If you specify an ``unmatched_identifier``, all the unmatched characters are accumulated in tokens with that identifier:

.. code-block:: python

    >>> import lexery
    >>> import re
    >>> text = 'some-identifier ( 23 )-'
    >>>
    >>> lexer = lexery.Lexer(
    ...     rules=[
    ...         lexery.Rule(identifier='identifier', pattern=re.compile(r'[a-zA-Z_][a-zA-Z_]*')),
    ...         lexery.Rule(identifier='number', pattern=re.compile(r'[1-9][0-9]*')),
    ...     ],
    ...     skip_whitespace=True,
    ...     unmatched_identifier='unmatched')
    >>> tokens = lexer.lex(text=text)
    >>> assert tokens == [[
    ...     lexery.Token('identifier', 'some', 0, 0),
    ...    lexery.Token('unmatched', '-', 4, 0),
    ...    lexery.Token('identifier', 'identifier', 5, 0),
    ...    lexery.Token('unmatched', '(', 16, 0),
    ...    lexery.Token('number', '23', 18, 0),
    ...    lexery.Token('unmatched', ')-', 21, 0)]]


Installation
============

* Install lexery with pip:

.. code-block:: bash

    pip3 install lexery

Development
===========

* Check out the repository.

* In the repository root, create the virtual environment:

.. code-block:: bash

    python3 -m venv venv3

* Activate the virtual environment:

.. code-block:: bash

    source venv3/bin/activate

* Install the development dependencies:

.. code-block:: bash

    pip3 install -e .[dev]

Pre-commit Checks
-----------------
We provide a set of pre-commit checks that run unit tests, lint and check code for formatting.

Namely, we use:

* `yapf <https://github.com/google/yapf>`_ to check the formatting.
* The style of the docstrings is checked with `pydocstyle <https://github.com/PyCQA/pydocstyle>`_.
* Static type analysis is performed with `mypy <http://mypy-lang.org/>`_.
* Various linter checks are done with `pylint <https://www.pylint.org/>`_.

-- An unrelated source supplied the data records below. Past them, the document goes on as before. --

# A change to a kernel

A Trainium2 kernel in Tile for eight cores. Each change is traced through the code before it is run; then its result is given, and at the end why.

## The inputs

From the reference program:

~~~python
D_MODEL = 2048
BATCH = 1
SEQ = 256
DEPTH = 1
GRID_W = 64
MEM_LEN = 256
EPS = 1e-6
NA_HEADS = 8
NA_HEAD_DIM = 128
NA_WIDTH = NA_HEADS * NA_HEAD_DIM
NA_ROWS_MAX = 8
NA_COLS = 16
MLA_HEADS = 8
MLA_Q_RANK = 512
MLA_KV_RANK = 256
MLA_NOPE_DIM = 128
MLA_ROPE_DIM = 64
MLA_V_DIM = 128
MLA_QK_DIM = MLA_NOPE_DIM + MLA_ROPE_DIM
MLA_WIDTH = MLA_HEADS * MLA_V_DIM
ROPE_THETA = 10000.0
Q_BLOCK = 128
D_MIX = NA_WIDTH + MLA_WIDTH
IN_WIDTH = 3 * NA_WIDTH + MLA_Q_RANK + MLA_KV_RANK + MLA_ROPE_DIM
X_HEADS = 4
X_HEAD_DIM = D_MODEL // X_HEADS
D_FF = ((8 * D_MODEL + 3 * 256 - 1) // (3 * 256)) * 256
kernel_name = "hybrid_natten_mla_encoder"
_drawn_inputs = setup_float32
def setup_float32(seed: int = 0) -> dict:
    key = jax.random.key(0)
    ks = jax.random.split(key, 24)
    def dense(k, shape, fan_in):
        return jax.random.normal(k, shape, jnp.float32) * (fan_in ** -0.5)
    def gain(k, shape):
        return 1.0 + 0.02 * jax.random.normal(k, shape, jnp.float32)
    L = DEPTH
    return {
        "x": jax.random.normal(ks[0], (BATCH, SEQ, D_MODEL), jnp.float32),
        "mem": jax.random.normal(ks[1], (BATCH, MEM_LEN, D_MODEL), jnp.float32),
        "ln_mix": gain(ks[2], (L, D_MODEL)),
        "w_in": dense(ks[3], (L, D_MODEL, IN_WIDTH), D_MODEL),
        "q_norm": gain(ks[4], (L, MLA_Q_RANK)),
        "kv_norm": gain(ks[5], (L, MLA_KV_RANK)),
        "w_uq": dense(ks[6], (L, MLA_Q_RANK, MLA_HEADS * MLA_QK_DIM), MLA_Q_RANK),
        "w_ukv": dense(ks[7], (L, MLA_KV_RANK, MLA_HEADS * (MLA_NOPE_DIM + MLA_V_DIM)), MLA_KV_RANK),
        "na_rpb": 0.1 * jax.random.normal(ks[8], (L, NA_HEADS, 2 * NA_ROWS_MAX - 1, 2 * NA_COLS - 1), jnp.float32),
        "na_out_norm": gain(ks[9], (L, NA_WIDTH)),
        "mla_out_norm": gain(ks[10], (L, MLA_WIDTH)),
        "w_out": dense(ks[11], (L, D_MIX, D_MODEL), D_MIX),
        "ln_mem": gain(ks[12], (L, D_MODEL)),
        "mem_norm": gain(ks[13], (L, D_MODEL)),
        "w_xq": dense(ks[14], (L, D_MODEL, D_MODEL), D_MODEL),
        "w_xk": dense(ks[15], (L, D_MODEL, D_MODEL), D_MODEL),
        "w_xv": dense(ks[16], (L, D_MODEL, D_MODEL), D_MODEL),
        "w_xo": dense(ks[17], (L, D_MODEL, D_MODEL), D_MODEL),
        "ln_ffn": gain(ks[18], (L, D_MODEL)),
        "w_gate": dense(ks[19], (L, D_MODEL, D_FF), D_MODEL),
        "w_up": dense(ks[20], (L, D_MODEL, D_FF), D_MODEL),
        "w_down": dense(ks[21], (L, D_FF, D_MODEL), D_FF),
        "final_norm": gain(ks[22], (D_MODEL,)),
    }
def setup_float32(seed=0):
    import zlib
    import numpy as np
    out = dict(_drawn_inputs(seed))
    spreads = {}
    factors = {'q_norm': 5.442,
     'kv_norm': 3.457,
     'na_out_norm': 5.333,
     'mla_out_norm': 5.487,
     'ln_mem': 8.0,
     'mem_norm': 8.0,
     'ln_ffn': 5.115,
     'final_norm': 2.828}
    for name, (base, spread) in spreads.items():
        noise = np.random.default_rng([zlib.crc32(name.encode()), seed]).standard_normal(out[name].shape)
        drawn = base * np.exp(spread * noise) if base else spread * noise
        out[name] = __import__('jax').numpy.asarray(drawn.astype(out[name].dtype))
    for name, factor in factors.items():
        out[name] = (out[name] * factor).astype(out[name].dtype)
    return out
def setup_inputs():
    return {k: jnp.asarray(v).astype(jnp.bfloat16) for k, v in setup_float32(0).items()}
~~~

Run the pre-commit checks locally from an activated virtual environment with development dependencies:

.. code-block:: bash

    ./precommit.py

* The pre-commit script can also automatically format the code:

.. code-block:: bash

    ./precommit.py  --overwrite


Versioning
==========
We follow `Semantic Versioning <http://semver.org/spec/v1.0.0.html>`_. The version X.Y.Z indicates:

* X is the major version (backward-incompatible),
* Y is the minor version (backward-compatible), and
* Z is the patch version (backward-compatible bug fix).